Leading vs. Lagging Strand Synthesis

• Leading Strand:

  • Continuous synthesis is facilitated by a single RNA primer synthesized by primase. It is synthesized in the same direction as the advancing replication fork.

  • Single-strand binding proteins (SSBPs) stabilize strands, helicase unwinds DNA, and topoisomerase relieves torsional strain to prevent supercoiling during replication.

• Lagging Strand:

  • Characterized by discontinuous synthesis; consists of short DNA fragments known as Okazaki fragments. Each fragment requires a new RNA primer to initiate its synthesis periodically.

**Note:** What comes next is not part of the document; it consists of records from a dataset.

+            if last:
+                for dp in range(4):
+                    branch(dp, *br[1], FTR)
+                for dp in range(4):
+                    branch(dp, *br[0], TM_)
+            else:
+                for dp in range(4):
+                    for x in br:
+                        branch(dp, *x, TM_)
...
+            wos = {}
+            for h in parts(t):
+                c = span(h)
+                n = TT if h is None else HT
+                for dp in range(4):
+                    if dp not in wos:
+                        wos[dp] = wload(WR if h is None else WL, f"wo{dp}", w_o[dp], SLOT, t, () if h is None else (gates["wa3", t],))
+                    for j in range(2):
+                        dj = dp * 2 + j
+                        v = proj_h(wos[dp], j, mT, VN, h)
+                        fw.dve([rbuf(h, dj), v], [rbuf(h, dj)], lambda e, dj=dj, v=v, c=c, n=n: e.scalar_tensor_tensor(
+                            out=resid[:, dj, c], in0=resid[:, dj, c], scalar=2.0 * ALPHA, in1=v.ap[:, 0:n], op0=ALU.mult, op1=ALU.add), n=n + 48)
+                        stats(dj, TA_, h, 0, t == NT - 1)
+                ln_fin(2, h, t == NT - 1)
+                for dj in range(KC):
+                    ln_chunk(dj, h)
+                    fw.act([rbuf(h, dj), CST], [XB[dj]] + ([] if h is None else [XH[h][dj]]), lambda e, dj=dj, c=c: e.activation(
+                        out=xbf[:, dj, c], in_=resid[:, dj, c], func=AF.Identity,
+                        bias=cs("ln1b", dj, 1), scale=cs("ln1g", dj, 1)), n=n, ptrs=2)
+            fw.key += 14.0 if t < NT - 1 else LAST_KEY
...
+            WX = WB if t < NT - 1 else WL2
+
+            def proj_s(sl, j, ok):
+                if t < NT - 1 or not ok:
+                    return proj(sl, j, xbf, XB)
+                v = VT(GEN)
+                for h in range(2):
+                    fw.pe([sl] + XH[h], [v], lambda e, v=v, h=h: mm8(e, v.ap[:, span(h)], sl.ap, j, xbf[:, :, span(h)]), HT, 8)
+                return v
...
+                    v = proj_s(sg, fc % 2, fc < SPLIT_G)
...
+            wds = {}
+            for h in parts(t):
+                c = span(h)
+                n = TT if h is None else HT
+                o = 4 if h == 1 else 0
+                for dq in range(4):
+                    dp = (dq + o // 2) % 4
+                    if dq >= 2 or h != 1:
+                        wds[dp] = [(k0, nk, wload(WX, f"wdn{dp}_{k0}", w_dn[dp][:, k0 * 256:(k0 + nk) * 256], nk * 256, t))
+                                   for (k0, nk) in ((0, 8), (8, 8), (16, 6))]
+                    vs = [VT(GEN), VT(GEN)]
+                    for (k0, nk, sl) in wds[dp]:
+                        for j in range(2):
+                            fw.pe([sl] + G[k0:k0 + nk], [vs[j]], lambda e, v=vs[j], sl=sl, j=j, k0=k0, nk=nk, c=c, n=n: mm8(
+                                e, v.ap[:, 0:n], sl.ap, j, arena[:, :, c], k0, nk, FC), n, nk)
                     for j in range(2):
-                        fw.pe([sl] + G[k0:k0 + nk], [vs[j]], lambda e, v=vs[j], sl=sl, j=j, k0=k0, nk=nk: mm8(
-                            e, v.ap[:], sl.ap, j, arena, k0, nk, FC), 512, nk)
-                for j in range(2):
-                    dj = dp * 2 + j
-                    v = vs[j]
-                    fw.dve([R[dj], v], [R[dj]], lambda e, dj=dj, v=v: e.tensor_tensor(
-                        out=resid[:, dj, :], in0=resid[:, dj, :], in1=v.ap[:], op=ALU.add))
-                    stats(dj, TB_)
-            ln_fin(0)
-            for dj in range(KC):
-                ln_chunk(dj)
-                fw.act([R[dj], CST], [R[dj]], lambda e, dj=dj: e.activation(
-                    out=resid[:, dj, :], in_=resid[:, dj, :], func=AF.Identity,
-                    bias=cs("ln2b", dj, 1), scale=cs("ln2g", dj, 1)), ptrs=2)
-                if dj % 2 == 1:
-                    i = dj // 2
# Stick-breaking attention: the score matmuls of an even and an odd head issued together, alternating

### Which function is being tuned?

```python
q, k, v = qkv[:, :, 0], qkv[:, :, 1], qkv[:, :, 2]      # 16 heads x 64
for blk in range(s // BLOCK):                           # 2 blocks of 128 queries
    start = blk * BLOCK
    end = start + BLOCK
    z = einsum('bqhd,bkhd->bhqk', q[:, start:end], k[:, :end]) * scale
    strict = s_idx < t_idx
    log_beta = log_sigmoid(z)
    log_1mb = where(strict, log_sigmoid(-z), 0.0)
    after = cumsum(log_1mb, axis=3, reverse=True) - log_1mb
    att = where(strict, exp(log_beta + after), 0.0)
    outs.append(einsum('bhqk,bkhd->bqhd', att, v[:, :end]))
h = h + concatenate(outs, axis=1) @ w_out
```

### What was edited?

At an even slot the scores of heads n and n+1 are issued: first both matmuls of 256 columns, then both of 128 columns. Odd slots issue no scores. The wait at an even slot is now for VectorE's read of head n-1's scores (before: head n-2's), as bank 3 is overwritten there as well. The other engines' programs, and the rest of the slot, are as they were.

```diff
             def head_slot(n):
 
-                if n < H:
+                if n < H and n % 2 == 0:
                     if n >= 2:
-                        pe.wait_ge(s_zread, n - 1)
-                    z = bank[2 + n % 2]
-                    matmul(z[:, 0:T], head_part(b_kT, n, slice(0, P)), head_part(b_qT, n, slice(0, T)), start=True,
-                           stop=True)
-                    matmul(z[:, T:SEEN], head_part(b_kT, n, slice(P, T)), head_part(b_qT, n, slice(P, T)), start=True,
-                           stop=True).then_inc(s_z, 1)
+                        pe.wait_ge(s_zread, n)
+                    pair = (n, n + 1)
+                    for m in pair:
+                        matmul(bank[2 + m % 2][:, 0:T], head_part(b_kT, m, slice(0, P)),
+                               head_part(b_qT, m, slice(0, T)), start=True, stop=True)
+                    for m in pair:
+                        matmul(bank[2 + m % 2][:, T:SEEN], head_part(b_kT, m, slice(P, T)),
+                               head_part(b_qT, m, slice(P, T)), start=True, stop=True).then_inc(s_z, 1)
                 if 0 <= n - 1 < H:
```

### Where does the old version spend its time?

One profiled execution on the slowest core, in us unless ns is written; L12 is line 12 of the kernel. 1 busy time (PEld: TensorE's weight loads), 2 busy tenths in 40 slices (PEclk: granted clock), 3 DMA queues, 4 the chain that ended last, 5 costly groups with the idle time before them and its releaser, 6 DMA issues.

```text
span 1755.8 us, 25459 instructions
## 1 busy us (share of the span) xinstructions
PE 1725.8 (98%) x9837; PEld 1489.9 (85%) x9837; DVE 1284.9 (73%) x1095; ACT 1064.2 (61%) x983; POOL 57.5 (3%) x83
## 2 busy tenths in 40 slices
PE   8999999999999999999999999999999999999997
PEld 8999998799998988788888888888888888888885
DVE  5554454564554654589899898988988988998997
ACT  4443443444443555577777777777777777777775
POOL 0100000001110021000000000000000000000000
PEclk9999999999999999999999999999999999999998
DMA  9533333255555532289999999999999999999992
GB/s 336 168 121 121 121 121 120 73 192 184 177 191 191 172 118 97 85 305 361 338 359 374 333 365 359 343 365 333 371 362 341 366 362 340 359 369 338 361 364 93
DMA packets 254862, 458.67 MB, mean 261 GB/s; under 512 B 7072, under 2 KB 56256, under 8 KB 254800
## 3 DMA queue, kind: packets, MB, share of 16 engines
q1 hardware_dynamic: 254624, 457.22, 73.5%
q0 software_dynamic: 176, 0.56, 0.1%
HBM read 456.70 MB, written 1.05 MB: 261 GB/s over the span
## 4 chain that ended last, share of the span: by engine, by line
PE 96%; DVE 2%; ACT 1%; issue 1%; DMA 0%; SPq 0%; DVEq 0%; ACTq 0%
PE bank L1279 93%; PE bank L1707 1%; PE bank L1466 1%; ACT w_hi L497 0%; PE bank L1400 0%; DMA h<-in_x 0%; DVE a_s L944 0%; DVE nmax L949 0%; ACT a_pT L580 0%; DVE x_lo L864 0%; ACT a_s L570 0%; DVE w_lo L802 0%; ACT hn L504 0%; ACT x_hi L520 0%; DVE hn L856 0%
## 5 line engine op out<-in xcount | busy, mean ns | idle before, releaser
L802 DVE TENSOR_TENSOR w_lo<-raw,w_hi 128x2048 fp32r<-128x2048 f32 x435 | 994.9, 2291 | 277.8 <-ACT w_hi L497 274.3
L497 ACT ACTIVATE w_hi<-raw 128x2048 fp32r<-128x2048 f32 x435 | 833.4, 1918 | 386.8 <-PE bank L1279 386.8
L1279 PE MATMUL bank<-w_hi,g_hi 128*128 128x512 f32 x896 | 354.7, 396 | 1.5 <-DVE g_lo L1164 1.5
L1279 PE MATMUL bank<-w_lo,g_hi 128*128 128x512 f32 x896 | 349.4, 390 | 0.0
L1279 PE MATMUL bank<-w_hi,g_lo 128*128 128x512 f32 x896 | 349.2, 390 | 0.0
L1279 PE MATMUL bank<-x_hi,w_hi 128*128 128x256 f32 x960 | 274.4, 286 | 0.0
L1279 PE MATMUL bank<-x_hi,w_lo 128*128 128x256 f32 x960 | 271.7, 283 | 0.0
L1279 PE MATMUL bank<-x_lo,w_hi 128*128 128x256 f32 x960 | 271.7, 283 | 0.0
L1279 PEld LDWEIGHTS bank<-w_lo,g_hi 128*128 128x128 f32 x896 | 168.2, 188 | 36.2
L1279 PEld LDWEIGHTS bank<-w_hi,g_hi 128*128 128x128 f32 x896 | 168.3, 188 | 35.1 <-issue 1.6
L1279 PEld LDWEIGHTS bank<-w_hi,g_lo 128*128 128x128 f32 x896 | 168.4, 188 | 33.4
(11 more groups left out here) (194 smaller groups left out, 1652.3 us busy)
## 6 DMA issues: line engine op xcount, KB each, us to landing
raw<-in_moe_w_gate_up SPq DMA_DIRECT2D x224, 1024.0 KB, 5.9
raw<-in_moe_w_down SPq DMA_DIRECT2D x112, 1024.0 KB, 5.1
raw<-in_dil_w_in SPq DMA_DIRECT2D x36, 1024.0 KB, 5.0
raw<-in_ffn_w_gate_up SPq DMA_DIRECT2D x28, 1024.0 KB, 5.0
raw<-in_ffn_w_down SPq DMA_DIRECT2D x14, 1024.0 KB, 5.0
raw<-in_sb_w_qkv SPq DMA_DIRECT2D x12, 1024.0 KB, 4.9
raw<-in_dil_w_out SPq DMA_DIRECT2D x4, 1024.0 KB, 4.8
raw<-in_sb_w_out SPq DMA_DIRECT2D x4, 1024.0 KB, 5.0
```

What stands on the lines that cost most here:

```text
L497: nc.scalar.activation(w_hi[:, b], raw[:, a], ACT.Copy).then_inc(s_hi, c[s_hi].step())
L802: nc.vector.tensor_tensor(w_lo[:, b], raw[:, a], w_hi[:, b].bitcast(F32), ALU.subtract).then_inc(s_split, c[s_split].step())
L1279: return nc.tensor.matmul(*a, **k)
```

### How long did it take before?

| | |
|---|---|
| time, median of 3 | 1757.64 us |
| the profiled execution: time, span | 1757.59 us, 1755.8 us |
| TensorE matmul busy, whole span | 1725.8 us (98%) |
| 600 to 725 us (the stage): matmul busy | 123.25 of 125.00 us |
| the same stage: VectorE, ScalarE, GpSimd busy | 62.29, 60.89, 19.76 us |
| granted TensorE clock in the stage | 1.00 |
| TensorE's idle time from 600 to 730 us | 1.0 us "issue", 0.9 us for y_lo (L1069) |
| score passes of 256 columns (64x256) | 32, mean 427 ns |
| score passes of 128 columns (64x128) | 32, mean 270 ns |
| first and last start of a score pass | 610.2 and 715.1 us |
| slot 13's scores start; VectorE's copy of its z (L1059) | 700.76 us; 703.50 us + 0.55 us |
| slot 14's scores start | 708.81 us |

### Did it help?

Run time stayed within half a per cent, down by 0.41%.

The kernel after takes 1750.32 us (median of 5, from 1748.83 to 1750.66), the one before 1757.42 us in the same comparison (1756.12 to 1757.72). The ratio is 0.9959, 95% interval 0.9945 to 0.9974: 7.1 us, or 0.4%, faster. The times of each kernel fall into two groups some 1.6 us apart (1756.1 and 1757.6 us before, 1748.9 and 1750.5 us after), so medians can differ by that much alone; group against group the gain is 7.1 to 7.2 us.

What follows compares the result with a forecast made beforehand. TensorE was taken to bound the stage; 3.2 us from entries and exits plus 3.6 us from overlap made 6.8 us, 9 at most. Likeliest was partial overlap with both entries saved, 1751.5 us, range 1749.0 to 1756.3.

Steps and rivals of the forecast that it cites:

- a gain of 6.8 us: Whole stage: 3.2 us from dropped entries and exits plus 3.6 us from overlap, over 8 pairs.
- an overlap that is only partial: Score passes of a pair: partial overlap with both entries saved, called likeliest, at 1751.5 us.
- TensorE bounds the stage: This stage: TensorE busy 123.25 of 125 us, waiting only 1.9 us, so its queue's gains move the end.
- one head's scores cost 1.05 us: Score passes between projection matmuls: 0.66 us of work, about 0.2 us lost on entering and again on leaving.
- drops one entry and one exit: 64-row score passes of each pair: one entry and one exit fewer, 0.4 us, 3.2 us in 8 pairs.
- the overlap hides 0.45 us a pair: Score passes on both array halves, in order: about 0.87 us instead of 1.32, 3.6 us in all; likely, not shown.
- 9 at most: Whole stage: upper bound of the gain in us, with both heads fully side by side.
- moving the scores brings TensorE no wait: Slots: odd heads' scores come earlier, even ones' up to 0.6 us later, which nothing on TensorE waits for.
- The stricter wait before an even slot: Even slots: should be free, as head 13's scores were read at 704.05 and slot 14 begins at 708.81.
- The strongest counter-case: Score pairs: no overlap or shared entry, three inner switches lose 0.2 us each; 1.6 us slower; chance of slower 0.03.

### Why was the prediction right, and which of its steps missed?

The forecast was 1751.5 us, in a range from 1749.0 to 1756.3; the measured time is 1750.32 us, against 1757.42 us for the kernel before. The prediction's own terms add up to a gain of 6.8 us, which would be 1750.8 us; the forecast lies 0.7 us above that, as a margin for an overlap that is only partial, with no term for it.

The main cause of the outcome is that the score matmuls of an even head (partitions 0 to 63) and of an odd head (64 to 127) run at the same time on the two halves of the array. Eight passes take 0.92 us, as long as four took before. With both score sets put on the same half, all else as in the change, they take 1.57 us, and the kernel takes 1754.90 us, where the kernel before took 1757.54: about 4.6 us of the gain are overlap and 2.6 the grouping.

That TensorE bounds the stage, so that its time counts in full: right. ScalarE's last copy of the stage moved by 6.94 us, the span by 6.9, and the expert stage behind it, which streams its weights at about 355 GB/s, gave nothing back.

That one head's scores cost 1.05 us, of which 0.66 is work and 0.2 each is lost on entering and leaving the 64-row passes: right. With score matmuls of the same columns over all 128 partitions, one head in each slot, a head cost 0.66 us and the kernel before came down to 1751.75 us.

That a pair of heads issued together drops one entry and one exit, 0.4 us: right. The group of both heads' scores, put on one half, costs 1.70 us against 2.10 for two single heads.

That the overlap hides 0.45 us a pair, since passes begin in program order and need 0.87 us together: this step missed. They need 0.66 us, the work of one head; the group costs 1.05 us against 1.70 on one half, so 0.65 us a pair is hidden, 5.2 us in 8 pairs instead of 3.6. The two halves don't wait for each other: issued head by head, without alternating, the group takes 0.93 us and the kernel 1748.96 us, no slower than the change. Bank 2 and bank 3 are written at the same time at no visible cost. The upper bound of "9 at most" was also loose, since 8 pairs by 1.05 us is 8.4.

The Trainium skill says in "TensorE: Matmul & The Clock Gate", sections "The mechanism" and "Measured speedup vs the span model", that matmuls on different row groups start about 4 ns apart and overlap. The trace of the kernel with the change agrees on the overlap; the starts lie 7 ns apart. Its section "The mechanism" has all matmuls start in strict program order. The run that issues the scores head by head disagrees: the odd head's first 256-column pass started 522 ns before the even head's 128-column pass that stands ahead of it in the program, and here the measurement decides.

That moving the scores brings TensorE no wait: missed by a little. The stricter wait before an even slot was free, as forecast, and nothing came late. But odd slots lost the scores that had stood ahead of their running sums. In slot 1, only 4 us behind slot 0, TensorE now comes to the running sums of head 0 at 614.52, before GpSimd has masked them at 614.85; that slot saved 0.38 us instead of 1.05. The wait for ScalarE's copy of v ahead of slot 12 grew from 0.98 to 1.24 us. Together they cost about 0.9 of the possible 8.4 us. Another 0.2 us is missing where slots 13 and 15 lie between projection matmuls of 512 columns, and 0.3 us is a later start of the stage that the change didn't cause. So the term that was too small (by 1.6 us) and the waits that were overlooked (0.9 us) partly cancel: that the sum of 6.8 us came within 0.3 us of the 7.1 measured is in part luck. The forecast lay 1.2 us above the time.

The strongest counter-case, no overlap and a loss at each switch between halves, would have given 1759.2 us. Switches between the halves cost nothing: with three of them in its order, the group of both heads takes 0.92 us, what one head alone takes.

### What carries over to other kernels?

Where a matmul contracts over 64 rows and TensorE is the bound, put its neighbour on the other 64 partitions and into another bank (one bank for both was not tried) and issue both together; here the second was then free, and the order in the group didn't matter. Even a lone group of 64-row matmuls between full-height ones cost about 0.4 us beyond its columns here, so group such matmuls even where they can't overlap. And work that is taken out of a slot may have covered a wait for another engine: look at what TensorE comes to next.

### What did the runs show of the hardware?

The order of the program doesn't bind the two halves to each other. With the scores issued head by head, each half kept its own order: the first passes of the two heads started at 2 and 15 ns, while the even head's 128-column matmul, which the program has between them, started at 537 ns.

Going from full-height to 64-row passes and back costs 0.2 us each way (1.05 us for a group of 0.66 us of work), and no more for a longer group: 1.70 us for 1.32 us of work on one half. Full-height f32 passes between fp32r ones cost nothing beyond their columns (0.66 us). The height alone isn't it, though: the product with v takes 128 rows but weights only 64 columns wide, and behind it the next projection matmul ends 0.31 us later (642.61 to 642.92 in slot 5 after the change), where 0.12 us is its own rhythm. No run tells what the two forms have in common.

  • After synthesis, each fragment must be joined together by DNA ligase to create a continuous strand.

The End Replication Problem

• Linear chromosomes face challenges in completely finishing the replication process at their ends, potentially leading to the progressive loss of genes due to the inability to replace RNA primers with DNA. This issue can result in telomere shortening with each replication cycle.

• Telomerase:

  • An enzyme that extends unreplicated ends of chromosomes using its embedded RNA template to prevent the loss of vital genetic information, thus maintaining chromosome integrity and playing a role in cellular aging and cancer biology.

DNA Repair Mechanisms

• Proofreading:

  • During synthesis, DNA polymerase can detect and correct mismatched bases, ensuring high fidelity in DNA replication. This proofreading activity significantly reduces the rate of mutation.

• Mismatch Repair:

  • Involves various enzymes that recognize and repair mismatches in base pairs that escape the proofreading function of DNA polymerases. This system is critical for maintaining genomic stability.

• Excision Repair:

  • A multi-step mechanism involving damage detection and the removal of damaged DNA segments. Following the removal, repair synthesis fills gaps with the correct nucleotides, ensuring that the DNA sequence is restored accurately.

Key Concepts Summary

• DNA replication is essential for genetic continuity and involves specific models of synthesis, a variety of enzymes, and efficient repair mechanisms. These processes are crucial for maintaining genetic integrity through successive generations and have implications in understanding hereditary diseases and developing therapeutic interventions.